From the upper table of Table 1, precursors No., 2.3 and 5 of the present invention can make the void diameter of the fiber yarn before drying 100A or less by adjusting the spinning conditions, and the tensile strength at high temperature It can be seen that precursors with excellent strength and elastic modulus and carbon fibers with excellent strand strength and elastic modulus can be obtained.

However, under dry and wet spinning conditions, the void diameter is 1.
It can be seen that when spinning conditions exceeding 00A are adopted (Nos. 1 and 4), drawing at a high magnification cannot be performed, the degree of orientation decreases, and the physical properties of the resulting carbon fibers are also significantly poor.
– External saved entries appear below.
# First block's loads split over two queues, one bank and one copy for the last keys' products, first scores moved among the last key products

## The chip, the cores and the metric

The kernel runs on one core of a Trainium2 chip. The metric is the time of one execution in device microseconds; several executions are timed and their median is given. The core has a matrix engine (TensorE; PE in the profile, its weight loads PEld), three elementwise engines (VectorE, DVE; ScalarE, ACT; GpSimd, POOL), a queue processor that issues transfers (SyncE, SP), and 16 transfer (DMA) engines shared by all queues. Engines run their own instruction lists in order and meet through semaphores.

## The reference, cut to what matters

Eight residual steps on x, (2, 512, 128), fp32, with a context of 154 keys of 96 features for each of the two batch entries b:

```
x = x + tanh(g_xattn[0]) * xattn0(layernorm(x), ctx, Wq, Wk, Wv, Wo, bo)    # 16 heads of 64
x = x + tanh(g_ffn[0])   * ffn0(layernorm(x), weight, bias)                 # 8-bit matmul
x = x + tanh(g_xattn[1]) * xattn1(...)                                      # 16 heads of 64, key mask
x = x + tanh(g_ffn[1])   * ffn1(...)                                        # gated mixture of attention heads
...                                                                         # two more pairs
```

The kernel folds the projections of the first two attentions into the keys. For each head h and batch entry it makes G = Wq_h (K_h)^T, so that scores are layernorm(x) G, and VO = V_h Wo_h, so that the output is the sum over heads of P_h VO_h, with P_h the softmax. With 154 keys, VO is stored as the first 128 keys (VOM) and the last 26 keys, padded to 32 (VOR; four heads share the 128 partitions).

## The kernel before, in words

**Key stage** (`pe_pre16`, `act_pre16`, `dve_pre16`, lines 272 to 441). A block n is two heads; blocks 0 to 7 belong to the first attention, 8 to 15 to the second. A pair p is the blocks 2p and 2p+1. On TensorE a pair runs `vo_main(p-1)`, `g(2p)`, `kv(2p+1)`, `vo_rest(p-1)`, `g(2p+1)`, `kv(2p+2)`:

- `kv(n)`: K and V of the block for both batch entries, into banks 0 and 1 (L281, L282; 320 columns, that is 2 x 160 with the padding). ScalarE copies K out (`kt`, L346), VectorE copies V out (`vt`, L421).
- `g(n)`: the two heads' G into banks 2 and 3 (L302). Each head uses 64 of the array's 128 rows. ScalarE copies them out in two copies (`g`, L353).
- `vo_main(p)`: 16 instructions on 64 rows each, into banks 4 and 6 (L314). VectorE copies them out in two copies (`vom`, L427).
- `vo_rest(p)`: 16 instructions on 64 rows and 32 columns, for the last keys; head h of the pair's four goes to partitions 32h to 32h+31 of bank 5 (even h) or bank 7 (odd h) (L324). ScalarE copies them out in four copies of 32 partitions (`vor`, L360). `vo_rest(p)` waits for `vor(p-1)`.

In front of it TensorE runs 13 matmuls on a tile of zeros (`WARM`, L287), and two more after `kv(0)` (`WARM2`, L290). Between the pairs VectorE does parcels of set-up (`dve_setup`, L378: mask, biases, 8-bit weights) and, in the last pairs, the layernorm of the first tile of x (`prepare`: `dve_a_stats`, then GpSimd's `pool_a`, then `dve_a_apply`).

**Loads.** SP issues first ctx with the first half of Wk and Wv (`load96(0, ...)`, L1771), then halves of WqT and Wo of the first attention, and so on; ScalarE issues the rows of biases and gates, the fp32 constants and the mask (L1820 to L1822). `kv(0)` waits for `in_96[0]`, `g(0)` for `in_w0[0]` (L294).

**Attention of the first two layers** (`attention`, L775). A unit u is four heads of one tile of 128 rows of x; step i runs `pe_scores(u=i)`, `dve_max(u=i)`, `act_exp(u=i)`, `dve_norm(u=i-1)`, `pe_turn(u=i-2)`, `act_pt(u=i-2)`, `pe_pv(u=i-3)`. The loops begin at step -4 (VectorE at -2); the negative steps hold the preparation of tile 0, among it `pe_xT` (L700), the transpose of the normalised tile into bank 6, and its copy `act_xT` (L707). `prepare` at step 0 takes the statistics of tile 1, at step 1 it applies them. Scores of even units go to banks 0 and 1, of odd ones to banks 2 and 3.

Example 2 A 20% DMSO solution of an AN-based copolymer consisting of 99.3 mol% AN and 110.7 mol% Itacone (solution viscosity at 45°C was 700 poise) was prepared in a diameter of 0.15 m.
The fibers were once discharged into the air at a temperature of 35° C. through a spinneret with 3,000 holes, and then introduced into a 130% DMSO aqueous solution at 5° C. for coagulation, and the resulting coagulated fiber thread was taken out of the bath.

Washing with water, stretching, applying oil, drying and densifying according to the usual method, then roughly stretching in steam by changing the stretching ratio,
A precursor having a single yarn fineness of 0.7 d was created.
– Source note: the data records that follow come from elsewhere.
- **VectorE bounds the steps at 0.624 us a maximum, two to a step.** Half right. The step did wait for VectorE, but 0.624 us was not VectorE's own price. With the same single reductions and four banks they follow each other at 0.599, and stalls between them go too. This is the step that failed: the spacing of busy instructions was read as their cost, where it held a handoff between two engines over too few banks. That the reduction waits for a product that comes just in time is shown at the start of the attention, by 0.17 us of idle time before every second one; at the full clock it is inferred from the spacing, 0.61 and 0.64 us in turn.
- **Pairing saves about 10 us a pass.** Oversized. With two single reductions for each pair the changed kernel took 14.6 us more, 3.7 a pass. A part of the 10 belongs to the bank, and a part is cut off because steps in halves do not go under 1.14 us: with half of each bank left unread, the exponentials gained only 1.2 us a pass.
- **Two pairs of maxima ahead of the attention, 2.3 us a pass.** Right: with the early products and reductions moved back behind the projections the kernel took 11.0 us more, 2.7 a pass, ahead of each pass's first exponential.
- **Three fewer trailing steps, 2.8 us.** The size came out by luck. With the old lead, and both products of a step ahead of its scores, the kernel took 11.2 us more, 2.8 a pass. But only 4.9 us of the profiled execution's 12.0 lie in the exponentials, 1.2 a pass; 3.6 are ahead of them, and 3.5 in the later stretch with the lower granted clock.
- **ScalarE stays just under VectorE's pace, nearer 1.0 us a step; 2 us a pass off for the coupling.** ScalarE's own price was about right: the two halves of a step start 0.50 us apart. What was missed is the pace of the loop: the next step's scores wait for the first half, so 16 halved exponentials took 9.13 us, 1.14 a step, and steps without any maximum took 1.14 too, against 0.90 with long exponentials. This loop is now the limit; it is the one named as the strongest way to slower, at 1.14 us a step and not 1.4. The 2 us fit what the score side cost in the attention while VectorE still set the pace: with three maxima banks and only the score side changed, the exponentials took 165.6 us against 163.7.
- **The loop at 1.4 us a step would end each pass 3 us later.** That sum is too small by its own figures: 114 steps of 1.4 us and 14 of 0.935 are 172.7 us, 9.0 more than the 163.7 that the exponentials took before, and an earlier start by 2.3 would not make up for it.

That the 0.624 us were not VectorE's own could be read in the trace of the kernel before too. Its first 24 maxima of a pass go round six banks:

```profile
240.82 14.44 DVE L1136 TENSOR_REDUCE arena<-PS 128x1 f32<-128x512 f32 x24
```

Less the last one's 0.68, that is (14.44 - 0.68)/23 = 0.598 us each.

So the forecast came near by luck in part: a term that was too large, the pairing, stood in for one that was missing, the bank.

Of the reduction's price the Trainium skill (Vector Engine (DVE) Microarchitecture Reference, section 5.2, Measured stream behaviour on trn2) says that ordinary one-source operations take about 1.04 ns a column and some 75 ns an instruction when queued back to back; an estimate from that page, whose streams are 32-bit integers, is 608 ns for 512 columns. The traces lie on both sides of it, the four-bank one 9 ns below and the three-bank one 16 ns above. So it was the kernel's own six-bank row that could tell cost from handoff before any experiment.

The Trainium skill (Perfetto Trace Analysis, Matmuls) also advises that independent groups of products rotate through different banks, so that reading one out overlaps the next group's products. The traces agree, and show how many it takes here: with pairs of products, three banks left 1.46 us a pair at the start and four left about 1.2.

Example 1 except that the oxidation tension was changed as shown in Table 2.
Carbon fibers having fiber properties shown in Table 2 were obtained by oxidation and carbonization in the same manner as above.

From the above table, precursors No. 2 and 3 of the present invention are excellent in degree of orientation, tensile strength and elastic modulus when heated at high temperature,
It can be seen that the physical properties of the carbon fiber with a weight of 1q are also excellent.
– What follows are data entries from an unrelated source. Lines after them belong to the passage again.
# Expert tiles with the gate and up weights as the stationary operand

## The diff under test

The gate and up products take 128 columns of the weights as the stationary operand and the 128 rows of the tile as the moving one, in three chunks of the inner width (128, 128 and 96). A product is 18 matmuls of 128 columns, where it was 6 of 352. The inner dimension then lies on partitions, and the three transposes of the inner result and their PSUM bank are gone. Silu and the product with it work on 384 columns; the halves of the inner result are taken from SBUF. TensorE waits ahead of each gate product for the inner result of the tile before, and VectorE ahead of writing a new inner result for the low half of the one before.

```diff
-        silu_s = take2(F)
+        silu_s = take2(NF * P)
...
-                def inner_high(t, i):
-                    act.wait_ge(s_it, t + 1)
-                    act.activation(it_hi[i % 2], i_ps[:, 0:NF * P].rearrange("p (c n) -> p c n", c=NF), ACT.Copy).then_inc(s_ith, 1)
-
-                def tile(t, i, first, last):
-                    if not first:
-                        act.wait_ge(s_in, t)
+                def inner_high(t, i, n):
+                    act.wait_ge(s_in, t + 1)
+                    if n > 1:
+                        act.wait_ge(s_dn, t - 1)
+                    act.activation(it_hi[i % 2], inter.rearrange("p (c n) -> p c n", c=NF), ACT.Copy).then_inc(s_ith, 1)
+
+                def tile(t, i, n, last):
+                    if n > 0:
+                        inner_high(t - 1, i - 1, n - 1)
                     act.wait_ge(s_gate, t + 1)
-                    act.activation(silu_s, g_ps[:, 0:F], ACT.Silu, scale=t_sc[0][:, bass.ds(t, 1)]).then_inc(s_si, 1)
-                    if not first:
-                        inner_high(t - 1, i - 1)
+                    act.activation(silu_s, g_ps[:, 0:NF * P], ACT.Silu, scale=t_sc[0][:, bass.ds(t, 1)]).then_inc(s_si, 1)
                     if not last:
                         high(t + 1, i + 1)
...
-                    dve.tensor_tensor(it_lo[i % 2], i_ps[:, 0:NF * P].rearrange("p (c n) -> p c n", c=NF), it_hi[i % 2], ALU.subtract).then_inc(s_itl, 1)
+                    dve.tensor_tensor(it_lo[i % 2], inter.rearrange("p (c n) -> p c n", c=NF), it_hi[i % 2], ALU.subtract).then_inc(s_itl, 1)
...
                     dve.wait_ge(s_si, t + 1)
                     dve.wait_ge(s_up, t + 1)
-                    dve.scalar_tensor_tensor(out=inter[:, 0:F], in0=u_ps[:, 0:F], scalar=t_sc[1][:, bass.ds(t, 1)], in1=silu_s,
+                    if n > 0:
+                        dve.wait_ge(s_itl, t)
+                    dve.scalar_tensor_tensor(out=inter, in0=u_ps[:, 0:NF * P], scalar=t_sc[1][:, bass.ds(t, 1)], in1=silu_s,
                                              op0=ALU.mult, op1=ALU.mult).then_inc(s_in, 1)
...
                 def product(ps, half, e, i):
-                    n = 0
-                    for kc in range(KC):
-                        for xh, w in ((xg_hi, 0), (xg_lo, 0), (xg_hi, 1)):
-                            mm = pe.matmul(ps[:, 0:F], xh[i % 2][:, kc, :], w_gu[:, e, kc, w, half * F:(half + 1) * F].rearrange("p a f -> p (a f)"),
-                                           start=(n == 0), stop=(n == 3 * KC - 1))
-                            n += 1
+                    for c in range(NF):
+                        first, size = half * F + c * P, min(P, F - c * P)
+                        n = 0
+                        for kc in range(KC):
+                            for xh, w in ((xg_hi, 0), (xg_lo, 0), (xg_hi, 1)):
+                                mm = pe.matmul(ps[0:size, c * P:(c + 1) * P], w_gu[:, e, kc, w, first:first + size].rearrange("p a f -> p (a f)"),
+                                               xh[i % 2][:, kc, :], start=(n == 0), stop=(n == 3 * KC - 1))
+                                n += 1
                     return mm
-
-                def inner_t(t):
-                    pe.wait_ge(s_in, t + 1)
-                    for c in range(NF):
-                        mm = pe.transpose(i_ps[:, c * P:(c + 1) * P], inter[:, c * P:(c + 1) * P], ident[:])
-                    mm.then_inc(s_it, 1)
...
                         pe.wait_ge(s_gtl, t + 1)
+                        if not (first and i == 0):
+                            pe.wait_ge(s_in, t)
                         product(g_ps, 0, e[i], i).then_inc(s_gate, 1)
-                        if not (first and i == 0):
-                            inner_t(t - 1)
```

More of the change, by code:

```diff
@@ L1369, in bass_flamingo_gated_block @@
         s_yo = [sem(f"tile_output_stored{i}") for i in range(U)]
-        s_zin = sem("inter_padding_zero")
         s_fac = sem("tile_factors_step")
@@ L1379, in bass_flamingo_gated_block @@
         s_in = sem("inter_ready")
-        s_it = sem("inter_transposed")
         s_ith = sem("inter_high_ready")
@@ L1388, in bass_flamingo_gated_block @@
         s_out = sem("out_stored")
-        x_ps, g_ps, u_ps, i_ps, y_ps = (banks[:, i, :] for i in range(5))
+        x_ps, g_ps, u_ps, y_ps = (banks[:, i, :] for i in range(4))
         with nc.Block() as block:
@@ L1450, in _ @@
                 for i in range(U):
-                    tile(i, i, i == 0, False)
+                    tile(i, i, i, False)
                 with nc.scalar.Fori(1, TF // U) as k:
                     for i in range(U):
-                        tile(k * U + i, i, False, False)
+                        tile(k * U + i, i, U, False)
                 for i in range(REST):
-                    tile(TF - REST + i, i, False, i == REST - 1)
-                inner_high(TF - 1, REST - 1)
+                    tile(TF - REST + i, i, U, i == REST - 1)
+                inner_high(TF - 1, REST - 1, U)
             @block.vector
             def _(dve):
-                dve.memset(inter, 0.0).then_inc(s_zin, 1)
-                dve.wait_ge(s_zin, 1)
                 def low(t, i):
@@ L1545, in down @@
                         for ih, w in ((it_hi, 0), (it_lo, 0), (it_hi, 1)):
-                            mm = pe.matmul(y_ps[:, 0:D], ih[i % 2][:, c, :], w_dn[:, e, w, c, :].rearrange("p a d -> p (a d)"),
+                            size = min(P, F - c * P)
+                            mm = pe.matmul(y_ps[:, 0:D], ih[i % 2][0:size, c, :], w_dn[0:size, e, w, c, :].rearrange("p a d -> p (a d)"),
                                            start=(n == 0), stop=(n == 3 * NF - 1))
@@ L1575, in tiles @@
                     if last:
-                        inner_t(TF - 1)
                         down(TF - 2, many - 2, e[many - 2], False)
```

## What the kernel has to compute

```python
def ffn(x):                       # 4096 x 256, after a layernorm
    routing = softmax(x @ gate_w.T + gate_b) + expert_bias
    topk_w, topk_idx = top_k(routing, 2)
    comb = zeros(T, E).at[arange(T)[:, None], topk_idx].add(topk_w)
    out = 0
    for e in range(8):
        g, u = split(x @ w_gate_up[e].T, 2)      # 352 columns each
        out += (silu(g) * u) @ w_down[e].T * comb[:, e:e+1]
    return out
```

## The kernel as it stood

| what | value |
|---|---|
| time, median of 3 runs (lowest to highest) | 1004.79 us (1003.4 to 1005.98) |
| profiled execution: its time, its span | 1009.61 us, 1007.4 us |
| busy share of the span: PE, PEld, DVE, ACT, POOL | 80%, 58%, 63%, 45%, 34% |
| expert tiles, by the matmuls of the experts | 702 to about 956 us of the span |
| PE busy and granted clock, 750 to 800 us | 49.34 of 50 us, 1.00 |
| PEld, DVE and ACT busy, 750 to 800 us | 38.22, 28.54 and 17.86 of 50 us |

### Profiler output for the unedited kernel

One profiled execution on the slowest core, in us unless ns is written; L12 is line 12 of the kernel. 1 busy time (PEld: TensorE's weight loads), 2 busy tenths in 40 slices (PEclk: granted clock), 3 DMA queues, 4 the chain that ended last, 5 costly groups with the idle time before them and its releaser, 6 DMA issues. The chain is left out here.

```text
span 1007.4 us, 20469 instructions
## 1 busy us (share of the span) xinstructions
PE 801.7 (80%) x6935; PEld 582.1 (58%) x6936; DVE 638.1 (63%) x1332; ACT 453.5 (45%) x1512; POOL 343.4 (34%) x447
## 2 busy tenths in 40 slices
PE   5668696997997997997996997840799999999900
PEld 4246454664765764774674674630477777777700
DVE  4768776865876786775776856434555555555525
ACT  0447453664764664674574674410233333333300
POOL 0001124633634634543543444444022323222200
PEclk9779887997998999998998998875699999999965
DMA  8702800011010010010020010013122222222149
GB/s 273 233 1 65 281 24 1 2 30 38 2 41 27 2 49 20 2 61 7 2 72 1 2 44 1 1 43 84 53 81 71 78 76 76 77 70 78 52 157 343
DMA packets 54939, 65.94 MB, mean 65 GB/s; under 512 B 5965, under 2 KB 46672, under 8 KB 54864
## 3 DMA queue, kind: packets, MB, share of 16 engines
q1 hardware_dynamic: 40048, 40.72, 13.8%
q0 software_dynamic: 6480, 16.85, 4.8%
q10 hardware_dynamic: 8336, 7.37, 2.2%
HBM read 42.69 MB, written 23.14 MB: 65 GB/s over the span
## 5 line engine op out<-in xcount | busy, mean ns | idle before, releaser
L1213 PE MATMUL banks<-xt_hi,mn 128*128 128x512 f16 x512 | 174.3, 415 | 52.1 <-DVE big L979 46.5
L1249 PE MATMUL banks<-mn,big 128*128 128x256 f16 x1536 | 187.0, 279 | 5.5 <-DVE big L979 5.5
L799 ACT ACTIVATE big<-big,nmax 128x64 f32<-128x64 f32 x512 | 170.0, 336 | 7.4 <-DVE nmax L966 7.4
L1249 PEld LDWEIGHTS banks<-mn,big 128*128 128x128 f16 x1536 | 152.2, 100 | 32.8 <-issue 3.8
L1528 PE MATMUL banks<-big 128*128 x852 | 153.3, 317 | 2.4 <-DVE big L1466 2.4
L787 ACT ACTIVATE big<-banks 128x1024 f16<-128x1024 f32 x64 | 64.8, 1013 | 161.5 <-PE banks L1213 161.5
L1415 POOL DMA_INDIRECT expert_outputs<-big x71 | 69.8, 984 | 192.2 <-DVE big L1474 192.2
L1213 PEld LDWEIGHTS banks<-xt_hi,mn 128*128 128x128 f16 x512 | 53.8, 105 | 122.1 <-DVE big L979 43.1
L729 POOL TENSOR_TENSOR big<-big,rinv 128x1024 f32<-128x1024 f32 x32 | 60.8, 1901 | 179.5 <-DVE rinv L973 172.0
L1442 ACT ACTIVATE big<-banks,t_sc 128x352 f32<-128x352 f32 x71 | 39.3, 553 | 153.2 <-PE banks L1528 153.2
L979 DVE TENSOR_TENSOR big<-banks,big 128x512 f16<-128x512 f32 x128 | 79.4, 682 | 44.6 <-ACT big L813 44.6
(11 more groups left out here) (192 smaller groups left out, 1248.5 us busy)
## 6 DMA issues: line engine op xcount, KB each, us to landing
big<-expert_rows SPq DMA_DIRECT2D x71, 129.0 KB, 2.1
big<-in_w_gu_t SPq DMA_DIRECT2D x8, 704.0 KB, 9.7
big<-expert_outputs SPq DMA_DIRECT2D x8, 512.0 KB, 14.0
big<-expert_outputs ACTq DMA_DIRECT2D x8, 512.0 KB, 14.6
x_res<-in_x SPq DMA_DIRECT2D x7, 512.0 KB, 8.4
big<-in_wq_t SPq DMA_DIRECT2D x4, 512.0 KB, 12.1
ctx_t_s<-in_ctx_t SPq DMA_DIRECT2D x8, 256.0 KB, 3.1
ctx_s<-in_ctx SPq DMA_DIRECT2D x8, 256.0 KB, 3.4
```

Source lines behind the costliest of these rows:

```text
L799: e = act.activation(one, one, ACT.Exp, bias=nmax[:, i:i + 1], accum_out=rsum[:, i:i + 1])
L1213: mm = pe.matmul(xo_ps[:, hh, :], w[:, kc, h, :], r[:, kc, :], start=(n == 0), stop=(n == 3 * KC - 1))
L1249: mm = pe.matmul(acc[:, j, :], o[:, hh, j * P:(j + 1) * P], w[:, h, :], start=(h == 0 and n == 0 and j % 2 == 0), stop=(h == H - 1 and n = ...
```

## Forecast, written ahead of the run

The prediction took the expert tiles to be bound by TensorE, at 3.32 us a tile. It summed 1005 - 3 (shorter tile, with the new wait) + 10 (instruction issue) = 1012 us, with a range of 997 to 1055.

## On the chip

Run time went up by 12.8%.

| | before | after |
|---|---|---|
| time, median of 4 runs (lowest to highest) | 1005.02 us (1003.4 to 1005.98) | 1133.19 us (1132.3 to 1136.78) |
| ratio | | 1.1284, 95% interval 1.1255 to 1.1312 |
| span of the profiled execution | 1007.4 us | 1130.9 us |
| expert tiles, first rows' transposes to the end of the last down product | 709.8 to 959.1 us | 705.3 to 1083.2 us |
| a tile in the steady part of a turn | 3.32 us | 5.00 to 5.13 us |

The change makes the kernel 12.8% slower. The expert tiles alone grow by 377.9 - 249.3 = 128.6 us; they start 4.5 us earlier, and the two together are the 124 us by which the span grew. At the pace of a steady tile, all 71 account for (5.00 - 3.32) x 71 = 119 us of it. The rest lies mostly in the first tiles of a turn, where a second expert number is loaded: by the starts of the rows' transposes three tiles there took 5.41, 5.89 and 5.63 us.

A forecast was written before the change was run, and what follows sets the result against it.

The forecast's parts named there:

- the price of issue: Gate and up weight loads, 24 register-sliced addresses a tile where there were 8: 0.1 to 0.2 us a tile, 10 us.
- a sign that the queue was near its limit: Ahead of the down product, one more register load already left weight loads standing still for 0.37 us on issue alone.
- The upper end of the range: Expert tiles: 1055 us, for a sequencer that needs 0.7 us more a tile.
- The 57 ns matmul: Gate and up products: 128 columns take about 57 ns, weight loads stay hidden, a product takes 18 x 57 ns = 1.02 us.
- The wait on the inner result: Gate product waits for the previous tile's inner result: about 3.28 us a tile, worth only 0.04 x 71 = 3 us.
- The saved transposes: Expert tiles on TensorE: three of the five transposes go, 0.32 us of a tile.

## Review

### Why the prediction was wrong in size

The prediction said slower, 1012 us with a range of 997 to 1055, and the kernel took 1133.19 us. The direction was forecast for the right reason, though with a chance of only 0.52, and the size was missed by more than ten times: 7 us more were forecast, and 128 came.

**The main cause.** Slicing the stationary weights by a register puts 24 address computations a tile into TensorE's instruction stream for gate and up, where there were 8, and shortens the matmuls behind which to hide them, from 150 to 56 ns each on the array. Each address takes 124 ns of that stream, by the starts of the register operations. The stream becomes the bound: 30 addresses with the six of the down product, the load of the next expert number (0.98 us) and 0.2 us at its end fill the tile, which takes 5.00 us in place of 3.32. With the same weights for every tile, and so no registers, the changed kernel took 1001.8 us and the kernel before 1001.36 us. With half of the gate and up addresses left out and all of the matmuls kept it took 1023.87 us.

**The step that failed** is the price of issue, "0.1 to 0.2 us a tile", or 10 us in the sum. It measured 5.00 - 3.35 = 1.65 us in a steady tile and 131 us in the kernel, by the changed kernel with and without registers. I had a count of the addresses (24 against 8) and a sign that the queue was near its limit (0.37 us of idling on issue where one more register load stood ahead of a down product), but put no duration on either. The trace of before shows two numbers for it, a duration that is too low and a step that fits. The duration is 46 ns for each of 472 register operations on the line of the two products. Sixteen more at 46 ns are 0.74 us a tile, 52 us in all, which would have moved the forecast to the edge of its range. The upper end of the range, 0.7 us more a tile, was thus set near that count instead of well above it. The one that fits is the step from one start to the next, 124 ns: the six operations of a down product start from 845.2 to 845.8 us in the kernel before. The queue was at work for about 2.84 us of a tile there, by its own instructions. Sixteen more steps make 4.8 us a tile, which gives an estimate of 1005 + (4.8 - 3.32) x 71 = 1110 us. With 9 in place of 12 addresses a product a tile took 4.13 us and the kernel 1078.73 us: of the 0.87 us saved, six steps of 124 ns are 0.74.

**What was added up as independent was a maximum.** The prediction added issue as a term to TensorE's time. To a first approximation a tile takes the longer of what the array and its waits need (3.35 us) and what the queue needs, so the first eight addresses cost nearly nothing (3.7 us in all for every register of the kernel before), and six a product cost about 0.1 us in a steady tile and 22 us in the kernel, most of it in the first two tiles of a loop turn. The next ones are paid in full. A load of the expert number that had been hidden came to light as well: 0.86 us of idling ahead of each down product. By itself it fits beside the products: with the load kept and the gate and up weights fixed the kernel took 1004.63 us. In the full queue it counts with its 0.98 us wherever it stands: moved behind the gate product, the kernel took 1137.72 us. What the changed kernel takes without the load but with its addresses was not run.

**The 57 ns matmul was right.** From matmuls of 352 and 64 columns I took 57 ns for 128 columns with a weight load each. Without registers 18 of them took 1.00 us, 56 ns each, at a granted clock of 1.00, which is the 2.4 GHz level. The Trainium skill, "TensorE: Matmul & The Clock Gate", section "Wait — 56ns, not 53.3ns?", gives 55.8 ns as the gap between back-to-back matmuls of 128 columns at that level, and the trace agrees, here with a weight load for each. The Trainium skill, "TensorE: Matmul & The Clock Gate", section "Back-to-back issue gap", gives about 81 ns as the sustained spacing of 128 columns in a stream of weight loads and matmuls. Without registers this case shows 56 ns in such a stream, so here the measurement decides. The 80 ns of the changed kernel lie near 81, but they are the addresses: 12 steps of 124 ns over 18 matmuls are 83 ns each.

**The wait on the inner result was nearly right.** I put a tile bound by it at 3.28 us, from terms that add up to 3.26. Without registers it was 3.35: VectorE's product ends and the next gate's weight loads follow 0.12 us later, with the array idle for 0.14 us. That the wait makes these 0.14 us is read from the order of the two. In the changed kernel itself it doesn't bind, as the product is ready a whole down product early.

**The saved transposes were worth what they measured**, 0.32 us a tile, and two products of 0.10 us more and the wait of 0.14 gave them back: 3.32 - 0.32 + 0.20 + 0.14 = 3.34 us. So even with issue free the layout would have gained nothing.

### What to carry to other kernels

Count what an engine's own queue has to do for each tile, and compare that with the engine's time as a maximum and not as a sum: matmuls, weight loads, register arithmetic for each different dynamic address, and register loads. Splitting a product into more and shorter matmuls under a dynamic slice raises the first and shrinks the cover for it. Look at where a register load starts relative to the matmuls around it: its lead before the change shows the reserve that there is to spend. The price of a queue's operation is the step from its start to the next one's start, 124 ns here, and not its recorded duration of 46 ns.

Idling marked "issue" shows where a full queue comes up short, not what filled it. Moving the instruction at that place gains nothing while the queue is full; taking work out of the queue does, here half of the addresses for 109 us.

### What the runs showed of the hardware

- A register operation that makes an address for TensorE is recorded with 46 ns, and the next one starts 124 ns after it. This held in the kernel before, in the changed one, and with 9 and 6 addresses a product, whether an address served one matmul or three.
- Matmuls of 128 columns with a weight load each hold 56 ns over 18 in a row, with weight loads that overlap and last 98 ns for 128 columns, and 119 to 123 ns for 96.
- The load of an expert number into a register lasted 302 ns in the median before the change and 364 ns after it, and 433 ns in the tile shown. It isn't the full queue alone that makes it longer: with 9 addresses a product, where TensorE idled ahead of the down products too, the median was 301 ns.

In addition, the precursor (No.

It can be seen that in case 1), the tension applied in the oxidation step must be lowered, and carbon fibers with excellent physical properties cannot be obtained.

Comparative Example 1 In Example 2, a cap with a diameter of 0.05 mm was used,
In addition, the spinning solution is directly discharged without being discharged into the air.
It was discharged into a 0% DMSO aqueous solution and coagulated. In this case, when the temperature of the coagulation bath was set at 5°C, yarn breakage occurred, so the temperature was set at 45°C. Except for these conditions, a precursor with a single yarn fineness of 0.7 d was prepared in the same manner as in Example 2, and the precursor was oxidized and oxidized in the same manner as in Example 2, except that the oxidation tension of this precursor was changed to the one shown in Table 2. After carbonization, carbon fibers having physical properties shown in Table 2 were obtained.

As shown in Table 2, precursors obtained by wet spinning have a low degree of orientation, as well as low tensile strength and elastic modulus at high temperatures, making them prone to fluff and thread breakage.
The tension in the oxidation process had to be set low, and as a result only carbon fibers with poor physical properties were obtained.

Table 2

Claims (2)

[Claims] (1) Tensile strength at 240°C is at least 0.3g
/d, and has a tensile modulus of 2.0g/d or more.
Acrylic fiber precursor for high modulus carbon fiber. (2) A dry/wet spinning method in which an acrylonitrile polymer solution containing 90% or more of acrylonitrile is discharged into an inert atmosphere through a spinneret placed above the surface of the coagulation bath, and then introduced into the coagulation bath. Spun to form a water-swollen fiber thread having a void diameter of 100 angstroms (A) or less, and after applying an oil agent to this fiber thread, it is dried and densified, and stretched at a temperature of 100°C or higher to obtain a total stretching ratio. by at least 7 times the A method for producing an acrylic fiber precursor for high-strength, high-modulus carbon fiber.